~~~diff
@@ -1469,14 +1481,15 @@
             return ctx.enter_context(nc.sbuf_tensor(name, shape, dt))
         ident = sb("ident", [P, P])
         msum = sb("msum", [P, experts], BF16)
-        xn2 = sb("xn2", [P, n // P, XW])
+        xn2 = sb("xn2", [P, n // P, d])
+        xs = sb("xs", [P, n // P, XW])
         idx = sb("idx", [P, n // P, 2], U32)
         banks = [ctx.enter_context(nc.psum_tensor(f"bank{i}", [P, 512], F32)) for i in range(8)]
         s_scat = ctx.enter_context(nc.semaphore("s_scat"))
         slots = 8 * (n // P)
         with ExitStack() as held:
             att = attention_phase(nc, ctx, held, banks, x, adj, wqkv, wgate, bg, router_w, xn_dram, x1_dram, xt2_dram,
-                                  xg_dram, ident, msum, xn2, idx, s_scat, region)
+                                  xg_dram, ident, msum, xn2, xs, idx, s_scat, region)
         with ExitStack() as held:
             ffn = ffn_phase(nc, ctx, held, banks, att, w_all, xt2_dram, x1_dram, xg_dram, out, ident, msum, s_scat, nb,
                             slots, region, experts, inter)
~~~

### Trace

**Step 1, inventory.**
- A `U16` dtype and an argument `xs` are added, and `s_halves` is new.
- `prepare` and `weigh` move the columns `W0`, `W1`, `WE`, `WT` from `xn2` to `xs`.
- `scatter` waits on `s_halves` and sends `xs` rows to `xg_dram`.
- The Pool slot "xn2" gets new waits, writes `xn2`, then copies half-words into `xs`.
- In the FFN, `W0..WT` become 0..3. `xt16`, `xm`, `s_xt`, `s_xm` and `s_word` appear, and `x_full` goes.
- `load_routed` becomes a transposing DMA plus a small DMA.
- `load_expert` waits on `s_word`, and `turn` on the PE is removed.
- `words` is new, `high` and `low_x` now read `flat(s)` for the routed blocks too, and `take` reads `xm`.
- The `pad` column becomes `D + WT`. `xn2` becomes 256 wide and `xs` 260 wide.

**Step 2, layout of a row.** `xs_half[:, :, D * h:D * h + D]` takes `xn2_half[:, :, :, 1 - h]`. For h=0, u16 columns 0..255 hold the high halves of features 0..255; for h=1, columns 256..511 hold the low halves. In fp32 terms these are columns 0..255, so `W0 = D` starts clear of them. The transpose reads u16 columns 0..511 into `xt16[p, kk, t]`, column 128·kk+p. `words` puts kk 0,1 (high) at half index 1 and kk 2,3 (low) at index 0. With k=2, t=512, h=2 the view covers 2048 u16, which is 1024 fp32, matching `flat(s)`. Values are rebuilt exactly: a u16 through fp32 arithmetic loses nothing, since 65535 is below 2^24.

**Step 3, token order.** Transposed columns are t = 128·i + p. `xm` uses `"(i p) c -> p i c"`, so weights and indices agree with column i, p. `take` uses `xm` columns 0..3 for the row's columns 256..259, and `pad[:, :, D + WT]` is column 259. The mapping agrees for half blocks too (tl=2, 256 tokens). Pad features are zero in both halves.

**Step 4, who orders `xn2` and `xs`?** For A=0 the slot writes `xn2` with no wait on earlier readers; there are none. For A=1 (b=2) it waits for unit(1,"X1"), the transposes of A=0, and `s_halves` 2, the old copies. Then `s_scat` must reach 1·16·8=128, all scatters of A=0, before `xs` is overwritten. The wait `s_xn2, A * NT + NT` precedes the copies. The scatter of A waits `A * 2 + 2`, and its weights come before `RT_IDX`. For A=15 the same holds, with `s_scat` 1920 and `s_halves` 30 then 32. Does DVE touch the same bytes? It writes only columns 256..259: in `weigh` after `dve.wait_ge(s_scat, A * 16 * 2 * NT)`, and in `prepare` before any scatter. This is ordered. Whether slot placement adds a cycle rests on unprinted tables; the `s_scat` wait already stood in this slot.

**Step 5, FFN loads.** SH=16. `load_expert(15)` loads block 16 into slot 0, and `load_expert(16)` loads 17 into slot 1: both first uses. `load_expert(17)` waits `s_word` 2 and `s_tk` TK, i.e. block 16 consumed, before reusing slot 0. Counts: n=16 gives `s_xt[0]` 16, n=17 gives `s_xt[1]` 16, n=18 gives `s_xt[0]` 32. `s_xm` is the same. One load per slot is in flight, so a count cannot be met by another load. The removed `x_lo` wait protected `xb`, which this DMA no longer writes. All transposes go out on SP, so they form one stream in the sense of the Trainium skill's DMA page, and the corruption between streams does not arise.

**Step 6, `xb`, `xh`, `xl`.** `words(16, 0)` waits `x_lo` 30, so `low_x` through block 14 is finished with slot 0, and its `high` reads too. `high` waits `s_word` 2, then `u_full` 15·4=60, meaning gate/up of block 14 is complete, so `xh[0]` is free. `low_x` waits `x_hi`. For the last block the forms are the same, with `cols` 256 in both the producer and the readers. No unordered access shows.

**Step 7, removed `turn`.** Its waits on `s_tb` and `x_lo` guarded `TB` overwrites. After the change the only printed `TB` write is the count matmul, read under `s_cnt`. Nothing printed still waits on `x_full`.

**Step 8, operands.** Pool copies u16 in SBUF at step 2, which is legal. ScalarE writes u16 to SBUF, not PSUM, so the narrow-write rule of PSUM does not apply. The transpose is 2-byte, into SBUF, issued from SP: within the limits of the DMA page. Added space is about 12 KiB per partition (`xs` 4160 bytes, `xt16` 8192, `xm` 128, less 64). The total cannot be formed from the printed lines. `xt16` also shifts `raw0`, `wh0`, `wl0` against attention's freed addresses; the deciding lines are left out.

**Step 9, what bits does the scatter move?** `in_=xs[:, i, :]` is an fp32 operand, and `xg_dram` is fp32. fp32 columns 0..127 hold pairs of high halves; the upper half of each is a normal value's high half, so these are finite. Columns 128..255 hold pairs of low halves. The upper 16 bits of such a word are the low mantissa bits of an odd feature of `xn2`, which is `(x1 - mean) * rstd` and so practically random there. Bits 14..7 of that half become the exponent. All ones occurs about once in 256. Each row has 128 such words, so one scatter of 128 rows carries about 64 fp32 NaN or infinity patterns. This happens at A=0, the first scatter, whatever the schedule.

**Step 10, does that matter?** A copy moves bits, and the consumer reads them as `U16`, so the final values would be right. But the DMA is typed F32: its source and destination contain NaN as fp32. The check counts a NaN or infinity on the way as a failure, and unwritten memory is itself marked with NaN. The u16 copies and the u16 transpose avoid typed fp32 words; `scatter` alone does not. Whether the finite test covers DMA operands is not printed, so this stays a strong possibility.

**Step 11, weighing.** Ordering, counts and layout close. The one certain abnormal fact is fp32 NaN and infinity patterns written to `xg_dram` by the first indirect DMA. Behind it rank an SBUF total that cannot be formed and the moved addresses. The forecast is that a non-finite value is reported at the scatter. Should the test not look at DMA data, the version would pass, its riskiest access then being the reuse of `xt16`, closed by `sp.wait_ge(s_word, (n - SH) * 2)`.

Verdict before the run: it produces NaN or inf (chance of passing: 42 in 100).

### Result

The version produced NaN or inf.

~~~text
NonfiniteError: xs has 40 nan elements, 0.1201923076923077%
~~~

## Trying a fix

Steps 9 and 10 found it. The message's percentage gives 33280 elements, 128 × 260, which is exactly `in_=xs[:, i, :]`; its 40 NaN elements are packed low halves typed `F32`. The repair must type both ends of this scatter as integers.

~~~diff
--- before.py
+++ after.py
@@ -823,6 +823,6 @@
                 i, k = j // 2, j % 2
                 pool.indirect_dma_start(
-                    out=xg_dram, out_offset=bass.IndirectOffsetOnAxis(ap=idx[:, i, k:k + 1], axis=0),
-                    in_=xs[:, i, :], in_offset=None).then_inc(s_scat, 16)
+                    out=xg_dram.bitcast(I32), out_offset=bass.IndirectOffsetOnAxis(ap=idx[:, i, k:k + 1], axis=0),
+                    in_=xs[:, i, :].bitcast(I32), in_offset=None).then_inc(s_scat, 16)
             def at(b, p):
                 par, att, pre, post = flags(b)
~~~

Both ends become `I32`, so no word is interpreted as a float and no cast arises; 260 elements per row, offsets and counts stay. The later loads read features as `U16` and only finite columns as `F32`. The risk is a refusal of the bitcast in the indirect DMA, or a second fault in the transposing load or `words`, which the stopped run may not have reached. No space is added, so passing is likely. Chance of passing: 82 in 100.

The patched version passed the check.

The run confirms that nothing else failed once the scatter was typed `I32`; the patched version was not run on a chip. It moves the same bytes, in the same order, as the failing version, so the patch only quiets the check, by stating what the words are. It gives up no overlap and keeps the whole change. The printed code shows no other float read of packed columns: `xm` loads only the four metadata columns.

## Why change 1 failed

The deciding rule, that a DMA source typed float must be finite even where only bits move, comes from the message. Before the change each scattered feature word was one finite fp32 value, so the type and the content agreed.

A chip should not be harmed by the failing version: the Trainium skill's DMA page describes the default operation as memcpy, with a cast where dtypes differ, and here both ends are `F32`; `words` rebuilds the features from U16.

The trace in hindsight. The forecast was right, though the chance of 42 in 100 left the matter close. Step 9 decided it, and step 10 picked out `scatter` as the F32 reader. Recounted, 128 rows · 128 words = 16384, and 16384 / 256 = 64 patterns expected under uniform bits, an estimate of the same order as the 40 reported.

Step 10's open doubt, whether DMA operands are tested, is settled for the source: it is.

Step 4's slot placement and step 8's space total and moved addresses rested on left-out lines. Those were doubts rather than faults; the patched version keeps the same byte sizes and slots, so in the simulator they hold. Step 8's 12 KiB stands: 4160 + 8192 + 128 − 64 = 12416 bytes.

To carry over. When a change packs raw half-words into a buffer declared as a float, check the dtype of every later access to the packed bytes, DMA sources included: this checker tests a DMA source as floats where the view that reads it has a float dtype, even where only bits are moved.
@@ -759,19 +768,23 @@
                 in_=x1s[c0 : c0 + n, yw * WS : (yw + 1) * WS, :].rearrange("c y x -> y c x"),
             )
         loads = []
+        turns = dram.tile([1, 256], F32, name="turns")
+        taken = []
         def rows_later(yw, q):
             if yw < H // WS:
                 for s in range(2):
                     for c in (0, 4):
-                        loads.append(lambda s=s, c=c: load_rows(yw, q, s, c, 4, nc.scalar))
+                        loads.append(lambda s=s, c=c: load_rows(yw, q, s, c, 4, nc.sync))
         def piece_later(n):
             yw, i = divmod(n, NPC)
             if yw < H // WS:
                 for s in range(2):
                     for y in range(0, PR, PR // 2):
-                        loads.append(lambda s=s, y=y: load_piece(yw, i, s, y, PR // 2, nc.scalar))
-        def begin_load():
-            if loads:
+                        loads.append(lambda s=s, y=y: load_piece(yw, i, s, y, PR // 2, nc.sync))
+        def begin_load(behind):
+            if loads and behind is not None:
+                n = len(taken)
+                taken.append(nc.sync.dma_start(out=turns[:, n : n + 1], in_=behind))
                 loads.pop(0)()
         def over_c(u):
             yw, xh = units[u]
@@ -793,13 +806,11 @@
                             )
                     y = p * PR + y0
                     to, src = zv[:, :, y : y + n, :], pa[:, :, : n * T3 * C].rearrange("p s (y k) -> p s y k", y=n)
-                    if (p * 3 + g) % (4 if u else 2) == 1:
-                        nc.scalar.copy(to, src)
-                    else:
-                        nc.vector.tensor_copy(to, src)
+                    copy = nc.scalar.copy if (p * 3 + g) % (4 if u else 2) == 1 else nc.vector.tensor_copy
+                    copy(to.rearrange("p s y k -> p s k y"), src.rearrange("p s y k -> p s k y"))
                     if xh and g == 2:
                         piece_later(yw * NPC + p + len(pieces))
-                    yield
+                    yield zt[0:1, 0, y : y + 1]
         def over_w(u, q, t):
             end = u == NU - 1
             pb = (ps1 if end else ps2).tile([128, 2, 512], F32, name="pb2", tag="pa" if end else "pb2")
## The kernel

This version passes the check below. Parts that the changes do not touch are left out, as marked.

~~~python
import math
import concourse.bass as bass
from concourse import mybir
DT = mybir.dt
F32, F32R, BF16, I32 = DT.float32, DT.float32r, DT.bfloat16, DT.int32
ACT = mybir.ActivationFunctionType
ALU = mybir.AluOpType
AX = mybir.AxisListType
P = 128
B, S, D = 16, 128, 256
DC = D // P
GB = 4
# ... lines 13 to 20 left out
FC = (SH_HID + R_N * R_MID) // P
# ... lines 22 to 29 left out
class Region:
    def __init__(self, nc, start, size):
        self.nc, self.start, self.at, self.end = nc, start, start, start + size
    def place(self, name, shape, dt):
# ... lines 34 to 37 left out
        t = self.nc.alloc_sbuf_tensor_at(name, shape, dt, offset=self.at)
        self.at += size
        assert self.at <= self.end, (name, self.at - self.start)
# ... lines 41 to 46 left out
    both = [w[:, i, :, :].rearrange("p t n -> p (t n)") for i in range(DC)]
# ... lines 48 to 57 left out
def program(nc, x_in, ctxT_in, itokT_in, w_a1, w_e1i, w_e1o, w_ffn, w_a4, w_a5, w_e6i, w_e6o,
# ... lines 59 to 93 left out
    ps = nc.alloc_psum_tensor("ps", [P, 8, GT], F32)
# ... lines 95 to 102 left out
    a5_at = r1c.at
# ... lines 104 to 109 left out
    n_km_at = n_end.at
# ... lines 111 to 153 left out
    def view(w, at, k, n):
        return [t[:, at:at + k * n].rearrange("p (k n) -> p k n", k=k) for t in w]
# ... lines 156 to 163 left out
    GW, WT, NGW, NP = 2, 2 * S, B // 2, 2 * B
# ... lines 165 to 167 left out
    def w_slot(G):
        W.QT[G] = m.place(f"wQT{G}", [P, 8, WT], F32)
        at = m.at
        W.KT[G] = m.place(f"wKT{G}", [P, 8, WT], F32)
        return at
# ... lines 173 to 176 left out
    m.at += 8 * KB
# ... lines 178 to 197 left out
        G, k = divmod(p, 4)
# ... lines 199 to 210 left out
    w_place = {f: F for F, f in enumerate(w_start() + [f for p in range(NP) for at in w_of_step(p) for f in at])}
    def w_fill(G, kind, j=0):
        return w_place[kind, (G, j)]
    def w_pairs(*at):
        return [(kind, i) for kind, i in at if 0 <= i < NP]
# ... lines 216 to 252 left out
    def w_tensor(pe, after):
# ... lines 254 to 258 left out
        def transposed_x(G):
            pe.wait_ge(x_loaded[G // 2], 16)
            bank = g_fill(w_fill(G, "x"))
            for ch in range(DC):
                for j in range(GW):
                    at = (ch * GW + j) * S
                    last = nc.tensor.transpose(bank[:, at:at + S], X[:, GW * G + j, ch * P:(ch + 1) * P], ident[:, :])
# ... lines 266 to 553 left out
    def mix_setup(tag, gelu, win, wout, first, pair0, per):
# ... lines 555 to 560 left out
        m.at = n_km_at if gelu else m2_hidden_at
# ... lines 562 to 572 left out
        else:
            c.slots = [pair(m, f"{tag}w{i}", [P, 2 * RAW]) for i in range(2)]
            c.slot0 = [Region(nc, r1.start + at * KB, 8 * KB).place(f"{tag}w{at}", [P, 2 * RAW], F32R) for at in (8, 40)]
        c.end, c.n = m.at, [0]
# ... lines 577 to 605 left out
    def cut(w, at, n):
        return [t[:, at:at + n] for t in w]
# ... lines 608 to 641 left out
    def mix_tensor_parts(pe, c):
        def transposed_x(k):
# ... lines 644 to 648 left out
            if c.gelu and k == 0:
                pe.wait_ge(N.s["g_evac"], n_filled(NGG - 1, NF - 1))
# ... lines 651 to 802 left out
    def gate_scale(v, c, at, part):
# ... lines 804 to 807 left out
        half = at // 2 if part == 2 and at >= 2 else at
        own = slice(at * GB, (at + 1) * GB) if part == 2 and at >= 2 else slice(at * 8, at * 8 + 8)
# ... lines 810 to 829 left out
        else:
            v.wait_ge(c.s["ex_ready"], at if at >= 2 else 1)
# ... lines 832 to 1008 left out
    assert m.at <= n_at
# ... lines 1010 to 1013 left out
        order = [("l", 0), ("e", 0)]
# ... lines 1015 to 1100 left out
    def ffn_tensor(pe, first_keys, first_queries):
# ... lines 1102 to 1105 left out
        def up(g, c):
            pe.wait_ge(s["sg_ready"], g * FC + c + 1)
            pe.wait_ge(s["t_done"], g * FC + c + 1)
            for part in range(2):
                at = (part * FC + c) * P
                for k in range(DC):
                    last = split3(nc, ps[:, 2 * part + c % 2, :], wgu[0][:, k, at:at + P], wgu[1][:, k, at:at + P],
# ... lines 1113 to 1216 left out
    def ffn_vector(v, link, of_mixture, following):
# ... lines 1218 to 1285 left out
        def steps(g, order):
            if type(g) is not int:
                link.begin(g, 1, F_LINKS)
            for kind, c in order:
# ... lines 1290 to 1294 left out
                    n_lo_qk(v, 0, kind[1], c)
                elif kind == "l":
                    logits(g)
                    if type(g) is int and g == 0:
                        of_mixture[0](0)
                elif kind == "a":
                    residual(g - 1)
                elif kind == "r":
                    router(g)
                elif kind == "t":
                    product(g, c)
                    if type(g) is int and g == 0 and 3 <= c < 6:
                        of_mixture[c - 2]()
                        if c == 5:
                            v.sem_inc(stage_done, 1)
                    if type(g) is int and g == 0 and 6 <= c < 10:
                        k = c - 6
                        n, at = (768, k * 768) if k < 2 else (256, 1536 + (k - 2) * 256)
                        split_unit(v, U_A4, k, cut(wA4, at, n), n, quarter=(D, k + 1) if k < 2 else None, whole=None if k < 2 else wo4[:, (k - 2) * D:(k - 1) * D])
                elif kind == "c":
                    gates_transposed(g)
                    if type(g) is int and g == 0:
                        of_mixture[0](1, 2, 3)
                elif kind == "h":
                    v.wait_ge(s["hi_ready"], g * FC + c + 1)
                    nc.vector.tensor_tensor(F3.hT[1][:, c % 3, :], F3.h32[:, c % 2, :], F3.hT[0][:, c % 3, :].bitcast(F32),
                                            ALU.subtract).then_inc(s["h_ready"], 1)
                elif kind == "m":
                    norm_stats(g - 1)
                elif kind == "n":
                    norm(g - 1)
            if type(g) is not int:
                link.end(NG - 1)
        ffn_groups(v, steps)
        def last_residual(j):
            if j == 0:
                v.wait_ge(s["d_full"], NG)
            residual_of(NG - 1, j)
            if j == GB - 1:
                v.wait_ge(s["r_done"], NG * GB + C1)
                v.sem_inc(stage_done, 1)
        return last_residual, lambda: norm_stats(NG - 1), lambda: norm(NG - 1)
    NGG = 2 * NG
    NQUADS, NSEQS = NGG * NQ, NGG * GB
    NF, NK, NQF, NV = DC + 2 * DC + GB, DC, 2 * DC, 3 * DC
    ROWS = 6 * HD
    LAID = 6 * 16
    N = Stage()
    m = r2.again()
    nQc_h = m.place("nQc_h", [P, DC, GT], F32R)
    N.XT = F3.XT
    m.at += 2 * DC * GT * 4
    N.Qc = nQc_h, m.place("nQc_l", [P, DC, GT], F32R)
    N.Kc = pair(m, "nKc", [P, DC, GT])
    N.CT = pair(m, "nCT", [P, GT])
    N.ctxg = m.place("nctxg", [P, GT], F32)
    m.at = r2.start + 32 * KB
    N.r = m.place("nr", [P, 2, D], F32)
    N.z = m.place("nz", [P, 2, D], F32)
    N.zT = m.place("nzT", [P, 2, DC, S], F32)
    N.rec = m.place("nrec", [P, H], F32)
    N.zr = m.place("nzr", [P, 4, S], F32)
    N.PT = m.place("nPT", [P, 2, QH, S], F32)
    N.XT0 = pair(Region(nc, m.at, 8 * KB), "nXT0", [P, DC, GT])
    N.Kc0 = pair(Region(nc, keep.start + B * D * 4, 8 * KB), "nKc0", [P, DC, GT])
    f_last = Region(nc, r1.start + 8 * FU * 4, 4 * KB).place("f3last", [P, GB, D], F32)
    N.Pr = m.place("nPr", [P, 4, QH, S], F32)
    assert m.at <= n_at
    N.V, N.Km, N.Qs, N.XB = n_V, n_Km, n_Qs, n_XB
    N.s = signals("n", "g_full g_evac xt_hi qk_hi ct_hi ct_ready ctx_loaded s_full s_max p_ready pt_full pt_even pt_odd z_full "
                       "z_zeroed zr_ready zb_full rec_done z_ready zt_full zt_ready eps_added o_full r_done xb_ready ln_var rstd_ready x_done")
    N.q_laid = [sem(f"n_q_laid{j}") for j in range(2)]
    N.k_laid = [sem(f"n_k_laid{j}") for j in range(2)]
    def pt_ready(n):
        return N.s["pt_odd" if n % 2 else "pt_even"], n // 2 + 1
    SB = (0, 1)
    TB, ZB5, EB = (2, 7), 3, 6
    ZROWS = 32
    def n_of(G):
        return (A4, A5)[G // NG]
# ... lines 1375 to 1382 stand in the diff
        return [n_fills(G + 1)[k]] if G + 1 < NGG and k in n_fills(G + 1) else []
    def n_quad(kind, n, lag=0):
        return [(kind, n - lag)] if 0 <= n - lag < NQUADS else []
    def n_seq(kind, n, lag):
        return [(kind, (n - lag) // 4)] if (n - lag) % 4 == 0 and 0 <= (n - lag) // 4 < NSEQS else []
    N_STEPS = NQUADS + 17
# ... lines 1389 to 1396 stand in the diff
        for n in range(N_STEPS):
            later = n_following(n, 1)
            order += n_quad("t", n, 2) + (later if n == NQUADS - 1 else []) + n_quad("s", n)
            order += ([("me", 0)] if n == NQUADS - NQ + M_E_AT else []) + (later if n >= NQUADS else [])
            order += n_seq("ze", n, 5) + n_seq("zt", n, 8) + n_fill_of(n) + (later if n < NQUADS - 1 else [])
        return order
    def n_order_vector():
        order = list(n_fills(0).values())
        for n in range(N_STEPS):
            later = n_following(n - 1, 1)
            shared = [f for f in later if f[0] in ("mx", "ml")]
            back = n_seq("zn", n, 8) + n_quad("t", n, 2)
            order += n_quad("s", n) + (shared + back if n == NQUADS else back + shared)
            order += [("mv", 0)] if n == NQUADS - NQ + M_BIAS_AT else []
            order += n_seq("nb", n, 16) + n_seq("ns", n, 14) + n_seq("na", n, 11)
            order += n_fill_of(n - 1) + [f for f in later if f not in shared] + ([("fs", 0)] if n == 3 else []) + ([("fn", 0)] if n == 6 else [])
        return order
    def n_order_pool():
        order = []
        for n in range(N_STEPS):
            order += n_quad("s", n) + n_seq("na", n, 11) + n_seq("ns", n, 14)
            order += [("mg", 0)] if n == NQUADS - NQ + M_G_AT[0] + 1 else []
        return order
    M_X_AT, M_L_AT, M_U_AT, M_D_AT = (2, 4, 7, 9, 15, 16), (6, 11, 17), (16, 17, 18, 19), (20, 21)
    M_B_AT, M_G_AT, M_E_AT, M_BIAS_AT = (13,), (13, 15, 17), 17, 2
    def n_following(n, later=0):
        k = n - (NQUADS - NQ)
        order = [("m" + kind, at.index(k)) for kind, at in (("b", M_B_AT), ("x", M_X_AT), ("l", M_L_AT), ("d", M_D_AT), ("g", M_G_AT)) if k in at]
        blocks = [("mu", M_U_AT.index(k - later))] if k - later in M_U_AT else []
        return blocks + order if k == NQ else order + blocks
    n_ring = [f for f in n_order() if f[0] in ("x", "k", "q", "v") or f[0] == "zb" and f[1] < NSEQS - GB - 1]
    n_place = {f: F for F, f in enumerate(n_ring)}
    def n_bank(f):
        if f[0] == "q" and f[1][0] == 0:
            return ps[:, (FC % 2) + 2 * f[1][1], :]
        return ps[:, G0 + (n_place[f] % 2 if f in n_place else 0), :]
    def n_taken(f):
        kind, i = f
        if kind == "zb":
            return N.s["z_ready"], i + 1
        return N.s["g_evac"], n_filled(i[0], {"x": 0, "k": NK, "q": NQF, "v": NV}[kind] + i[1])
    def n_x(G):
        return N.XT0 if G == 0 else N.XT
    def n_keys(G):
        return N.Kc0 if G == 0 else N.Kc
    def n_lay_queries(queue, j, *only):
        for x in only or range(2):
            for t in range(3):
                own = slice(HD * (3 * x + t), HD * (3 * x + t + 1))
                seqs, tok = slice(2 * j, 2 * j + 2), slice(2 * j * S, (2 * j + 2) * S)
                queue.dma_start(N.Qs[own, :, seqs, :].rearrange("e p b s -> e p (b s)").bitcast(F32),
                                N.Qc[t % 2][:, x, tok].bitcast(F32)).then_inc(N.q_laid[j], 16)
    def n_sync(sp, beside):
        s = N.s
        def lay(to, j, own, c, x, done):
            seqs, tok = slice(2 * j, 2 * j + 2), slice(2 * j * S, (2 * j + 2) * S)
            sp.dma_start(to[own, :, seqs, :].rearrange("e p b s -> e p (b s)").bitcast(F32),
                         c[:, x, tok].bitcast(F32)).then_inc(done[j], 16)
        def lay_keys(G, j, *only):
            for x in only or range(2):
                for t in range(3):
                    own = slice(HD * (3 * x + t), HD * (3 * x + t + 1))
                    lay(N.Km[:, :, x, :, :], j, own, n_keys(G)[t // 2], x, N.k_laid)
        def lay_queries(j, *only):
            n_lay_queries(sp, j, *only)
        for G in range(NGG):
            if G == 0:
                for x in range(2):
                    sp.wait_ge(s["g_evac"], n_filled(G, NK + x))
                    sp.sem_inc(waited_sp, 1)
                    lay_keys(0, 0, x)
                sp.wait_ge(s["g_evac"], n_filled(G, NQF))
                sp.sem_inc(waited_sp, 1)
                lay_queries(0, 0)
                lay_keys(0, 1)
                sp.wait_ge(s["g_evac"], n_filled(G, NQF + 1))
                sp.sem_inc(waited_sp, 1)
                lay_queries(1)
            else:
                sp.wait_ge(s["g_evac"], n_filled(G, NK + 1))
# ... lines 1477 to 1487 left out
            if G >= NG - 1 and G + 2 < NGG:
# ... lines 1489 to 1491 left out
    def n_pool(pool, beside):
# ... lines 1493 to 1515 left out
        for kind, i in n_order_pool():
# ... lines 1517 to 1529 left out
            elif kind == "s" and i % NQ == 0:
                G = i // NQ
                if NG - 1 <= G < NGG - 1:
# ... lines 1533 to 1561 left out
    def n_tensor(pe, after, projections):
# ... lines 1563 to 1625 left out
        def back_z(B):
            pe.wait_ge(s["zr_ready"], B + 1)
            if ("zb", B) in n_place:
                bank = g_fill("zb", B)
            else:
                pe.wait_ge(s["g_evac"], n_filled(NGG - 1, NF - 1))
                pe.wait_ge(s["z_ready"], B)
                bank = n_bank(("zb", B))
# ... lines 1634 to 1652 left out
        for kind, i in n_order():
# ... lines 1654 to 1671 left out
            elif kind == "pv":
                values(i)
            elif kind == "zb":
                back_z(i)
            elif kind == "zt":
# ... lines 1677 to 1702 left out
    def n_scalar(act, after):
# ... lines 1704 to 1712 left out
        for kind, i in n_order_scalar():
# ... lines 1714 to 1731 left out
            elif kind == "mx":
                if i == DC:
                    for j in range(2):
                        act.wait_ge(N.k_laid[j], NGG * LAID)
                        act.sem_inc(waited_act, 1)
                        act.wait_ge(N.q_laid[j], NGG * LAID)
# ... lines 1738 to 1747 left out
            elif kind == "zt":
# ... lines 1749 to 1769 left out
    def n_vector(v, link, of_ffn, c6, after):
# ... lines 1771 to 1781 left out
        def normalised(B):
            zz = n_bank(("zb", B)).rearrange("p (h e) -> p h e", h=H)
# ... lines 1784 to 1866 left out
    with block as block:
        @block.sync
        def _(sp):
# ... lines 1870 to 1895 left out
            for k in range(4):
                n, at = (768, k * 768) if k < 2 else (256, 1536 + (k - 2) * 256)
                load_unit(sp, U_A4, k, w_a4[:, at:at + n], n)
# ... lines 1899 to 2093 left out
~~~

▶ _Problem statement_:
Only the lines above starting at the one containing "a small DMA." and ending at the one containing "becomes 256 wide", both included, are to be returned, exactly as they read.

▶ _Problem solution_:
- `load_routed` becomes a transposing DMA plus a small DMA.
- `load_expert` waits on `s_word`, and `turn` on the PE is removed.
- `words` is new, `high` and `low_x` now read `flat(s)` for the routed blocks too, and `take` reads `xm`.
- The `pad` column becomes `D + WT`. `xn2` becomes 256 wide and `xs` 260 wide.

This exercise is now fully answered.